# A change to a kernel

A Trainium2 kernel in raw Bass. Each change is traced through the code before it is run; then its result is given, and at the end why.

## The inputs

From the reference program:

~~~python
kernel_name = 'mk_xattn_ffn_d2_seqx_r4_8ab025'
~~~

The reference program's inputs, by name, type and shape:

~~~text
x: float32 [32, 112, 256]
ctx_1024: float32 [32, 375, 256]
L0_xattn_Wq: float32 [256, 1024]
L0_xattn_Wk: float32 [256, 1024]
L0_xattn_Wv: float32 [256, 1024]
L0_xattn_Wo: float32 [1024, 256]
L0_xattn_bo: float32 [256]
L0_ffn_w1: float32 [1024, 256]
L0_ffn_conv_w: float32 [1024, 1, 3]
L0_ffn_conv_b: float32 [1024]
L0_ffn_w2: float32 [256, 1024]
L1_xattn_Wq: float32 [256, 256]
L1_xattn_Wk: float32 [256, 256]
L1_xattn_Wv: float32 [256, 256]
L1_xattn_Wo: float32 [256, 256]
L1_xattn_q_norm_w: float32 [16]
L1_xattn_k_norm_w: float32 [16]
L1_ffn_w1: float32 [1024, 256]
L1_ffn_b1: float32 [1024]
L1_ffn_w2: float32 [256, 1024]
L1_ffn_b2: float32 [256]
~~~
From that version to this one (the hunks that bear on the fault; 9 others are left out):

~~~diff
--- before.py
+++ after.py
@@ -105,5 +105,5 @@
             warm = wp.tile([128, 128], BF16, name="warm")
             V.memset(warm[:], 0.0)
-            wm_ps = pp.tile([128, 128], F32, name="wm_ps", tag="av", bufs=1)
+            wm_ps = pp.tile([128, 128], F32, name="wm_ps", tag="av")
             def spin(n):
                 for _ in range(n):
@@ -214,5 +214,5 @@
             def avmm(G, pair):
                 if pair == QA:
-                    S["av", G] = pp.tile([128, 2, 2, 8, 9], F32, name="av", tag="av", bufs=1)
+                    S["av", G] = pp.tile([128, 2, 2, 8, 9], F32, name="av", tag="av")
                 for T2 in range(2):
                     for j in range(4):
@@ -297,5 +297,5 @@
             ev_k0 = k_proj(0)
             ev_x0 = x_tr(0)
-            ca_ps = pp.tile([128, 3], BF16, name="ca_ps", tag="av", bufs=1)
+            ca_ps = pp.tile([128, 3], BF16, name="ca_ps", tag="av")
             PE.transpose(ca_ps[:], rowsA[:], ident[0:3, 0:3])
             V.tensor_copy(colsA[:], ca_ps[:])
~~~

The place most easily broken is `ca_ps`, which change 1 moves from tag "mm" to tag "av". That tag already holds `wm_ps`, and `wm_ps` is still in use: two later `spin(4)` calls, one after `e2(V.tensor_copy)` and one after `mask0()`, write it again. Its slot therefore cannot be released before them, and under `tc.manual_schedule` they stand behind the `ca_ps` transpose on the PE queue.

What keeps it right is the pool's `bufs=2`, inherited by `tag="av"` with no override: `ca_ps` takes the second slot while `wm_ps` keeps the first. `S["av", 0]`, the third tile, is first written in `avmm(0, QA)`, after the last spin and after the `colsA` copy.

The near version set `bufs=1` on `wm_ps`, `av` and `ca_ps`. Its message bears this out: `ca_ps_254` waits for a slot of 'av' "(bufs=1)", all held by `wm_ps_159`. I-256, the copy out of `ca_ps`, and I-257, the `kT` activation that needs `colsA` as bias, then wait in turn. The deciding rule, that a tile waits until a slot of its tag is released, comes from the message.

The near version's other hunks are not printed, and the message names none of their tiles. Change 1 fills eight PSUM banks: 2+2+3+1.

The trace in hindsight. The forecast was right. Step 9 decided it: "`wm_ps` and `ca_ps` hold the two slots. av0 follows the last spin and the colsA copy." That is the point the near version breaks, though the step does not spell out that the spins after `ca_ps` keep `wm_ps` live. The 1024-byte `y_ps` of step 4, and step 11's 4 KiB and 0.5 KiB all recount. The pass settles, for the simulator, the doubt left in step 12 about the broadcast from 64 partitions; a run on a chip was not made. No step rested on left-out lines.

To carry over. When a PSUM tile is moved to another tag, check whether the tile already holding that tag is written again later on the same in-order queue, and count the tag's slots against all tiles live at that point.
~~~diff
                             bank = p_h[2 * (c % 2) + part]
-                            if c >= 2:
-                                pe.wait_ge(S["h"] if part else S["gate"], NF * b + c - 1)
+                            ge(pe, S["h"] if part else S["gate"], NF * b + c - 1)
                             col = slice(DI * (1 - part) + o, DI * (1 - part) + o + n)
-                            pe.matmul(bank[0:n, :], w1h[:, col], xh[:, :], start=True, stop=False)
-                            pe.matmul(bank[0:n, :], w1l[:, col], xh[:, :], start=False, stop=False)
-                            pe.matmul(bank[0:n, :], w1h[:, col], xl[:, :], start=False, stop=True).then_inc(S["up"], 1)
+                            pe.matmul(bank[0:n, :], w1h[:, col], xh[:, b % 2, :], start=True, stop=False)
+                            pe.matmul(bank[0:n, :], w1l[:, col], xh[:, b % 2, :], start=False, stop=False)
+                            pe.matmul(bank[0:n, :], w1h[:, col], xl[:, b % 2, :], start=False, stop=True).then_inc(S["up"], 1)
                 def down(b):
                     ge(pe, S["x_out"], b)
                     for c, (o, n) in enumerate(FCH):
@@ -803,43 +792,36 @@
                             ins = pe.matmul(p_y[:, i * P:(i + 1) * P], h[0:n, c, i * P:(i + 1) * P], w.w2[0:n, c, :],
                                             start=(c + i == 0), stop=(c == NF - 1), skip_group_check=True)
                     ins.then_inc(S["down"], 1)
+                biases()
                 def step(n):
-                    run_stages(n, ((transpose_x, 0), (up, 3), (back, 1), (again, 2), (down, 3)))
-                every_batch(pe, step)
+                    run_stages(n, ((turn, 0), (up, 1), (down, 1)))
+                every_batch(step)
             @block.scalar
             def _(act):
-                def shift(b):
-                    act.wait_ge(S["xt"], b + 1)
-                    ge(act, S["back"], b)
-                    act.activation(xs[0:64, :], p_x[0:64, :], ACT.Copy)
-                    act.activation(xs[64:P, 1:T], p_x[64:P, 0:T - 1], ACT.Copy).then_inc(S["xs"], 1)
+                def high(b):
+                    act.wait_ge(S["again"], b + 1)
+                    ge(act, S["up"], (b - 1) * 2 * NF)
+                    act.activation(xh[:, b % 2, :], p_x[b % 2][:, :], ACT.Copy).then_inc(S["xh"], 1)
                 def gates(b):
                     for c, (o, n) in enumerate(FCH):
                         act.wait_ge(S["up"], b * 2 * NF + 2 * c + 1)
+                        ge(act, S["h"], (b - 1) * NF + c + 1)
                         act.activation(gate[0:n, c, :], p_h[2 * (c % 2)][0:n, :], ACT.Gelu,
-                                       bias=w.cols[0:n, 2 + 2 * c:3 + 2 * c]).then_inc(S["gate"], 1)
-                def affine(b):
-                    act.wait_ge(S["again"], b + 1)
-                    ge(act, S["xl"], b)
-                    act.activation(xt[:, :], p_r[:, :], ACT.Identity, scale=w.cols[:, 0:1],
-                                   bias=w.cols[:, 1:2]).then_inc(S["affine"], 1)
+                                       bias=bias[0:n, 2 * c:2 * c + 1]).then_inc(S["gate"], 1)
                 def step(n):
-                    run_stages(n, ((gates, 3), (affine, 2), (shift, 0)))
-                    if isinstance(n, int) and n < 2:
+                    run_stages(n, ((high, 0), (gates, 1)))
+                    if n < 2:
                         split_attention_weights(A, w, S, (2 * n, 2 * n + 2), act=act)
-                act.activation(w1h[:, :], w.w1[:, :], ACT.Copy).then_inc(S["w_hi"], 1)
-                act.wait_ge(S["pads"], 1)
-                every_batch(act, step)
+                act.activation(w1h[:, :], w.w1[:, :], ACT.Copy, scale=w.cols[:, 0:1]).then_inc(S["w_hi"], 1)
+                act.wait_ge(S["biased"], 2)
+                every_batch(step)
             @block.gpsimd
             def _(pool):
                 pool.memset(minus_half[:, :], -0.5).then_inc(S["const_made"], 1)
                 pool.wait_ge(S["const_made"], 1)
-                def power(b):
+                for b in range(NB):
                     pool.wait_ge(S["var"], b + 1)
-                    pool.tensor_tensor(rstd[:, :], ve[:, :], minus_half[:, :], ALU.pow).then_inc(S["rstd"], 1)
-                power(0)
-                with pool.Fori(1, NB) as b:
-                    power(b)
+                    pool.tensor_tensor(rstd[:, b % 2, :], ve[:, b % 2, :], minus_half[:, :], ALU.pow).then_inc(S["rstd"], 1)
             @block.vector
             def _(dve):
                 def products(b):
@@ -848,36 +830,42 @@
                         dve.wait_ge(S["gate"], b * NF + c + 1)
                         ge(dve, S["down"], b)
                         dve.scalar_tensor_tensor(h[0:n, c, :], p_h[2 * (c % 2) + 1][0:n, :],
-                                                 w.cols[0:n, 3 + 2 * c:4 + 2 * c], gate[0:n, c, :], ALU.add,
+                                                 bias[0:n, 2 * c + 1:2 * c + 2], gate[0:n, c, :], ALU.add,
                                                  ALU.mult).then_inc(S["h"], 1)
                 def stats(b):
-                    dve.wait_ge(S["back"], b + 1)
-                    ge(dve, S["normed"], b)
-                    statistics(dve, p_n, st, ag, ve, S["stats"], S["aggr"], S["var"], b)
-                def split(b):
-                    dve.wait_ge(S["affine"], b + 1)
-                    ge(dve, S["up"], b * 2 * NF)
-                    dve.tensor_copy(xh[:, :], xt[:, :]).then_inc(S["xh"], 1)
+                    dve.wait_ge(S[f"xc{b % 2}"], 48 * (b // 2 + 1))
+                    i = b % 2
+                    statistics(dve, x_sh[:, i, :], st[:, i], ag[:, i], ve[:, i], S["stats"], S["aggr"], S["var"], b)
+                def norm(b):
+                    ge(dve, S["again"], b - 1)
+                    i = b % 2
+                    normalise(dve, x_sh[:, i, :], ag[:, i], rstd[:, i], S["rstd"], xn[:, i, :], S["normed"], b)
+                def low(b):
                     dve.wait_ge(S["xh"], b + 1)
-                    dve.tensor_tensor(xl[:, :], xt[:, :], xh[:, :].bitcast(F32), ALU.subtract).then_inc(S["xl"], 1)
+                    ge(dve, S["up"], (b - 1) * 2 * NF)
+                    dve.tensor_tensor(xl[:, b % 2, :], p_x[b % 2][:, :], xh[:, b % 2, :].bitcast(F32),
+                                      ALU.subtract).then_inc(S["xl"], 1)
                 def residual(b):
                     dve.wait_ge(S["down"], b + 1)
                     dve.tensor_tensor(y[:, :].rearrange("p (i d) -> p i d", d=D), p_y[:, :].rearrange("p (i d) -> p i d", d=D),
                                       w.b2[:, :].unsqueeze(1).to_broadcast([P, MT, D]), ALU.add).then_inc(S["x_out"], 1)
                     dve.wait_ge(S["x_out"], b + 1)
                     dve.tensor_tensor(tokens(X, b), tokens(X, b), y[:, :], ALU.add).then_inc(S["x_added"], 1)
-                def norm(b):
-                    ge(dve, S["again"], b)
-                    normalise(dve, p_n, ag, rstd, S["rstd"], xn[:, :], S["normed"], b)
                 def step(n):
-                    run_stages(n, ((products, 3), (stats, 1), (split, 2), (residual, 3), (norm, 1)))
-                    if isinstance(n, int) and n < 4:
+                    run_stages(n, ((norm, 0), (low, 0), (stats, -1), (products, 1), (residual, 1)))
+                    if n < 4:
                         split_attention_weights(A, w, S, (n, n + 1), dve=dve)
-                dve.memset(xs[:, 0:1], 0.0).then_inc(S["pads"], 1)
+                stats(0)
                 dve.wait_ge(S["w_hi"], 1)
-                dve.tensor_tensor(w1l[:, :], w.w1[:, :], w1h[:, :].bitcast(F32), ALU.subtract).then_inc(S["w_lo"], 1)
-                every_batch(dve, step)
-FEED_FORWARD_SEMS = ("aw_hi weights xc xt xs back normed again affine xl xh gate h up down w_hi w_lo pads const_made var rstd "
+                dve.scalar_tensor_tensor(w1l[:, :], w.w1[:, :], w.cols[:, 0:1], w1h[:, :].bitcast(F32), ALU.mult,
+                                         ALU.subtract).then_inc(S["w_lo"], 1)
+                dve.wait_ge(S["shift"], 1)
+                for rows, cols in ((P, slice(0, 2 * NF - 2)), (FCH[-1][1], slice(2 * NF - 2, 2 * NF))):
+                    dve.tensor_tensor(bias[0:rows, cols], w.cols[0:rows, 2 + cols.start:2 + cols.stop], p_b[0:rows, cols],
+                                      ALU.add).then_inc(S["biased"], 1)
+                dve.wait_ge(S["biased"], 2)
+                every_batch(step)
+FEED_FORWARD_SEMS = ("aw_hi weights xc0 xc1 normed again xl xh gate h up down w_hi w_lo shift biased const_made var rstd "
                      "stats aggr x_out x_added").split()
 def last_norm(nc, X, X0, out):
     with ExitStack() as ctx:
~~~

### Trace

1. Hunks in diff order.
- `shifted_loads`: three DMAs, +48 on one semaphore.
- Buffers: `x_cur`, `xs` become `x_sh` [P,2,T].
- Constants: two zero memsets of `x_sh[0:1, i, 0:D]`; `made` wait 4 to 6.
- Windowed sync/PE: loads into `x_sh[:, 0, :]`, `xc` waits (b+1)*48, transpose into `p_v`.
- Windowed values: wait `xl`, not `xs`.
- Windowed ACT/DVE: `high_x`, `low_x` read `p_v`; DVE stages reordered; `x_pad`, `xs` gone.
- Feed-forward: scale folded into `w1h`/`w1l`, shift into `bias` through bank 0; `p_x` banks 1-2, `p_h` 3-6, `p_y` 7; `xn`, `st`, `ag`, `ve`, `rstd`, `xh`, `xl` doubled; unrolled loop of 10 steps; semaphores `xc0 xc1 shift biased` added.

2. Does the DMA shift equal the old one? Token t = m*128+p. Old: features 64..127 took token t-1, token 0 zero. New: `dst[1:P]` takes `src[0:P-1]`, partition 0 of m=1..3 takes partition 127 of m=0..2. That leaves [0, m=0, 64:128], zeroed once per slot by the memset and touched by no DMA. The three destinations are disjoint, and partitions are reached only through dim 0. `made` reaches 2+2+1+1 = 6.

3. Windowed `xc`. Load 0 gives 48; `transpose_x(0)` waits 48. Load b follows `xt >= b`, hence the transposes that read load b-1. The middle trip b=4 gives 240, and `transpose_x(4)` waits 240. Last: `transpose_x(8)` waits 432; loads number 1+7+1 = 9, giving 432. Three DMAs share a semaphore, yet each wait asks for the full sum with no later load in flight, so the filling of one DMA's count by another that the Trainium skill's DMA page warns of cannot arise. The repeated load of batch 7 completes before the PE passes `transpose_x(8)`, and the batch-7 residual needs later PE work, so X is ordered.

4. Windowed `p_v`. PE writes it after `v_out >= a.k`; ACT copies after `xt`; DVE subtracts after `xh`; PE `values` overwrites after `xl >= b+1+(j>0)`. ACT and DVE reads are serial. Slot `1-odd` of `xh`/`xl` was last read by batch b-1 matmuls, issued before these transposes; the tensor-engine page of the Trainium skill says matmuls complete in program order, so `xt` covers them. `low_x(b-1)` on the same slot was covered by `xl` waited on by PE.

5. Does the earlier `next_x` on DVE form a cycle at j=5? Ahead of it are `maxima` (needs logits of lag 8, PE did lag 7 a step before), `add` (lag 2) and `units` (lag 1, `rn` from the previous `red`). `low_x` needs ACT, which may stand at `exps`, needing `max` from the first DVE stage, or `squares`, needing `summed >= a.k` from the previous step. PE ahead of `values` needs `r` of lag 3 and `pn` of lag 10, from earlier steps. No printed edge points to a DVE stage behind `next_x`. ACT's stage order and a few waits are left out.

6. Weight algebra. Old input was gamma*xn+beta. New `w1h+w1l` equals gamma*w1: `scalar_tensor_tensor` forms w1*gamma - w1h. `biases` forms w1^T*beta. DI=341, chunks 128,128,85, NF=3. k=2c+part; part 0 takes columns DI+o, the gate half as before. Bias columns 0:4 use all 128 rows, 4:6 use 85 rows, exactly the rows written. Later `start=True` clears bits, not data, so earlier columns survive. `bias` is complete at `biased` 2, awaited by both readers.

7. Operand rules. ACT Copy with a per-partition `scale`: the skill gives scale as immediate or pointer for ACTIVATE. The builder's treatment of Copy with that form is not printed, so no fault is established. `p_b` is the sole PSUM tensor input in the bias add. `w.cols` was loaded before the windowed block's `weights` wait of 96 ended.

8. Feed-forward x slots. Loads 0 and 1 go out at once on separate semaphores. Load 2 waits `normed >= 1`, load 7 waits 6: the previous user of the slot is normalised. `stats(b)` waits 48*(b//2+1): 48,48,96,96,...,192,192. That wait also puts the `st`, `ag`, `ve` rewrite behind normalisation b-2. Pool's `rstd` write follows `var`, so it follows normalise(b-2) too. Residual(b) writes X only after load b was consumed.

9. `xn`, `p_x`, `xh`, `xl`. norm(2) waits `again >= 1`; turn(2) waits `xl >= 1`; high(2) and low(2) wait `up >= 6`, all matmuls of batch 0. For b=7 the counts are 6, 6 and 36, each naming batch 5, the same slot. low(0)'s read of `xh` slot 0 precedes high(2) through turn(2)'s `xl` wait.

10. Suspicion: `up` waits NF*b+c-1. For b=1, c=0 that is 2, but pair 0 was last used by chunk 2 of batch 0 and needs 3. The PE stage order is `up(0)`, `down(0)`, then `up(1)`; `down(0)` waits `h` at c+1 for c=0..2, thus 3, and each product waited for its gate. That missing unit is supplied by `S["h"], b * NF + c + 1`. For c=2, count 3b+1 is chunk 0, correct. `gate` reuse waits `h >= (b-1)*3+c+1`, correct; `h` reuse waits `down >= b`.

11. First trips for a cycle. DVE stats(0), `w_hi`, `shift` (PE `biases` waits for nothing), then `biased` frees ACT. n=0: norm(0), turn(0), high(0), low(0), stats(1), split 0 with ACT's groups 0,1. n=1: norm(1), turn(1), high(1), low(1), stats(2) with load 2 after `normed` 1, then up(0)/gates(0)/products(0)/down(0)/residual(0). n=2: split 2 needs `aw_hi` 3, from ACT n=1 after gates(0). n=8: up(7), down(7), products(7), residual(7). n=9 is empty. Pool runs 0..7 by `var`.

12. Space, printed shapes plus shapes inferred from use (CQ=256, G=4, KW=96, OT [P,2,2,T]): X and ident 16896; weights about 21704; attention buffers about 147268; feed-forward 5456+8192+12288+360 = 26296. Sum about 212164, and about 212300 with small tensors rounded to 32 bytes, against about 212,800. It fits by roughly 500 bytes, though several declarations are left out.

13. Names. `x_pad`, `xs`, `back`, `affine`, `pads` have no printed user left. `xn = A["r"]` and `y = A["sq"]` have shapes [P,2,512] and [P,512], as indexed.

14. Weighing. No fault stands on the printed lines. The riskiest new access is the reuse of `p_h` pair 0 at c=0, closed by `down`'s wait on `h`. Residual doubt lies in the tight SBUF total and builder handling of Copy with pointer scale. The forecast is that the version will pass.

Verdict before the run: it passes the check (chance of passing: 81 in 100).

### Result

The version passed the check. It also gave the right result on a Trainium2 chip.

**Task directions**
In the records above, some lines hold the word "also"; copy each such line.

**Written answer**
8. Feed-forward x slots. Loads 0 and 1 go out at once on separate semaphores. Load 2 waits `normed >= 1`, load 7 waits 6: the previous user of the slot is normalised. `stats(b)` waits 48*(b//2+1): 48,48,96,96,...,192,192. That wait also puts the `st`, `ag`, `ve` rewrite behind normalisation b-2. Pool's `rstd` write follows `var`, so it follows normalise(b-2) too. Residual(b) writes X only after load b was consumed.
The version passed the check. It also gave the right result on a Trainium2 chip.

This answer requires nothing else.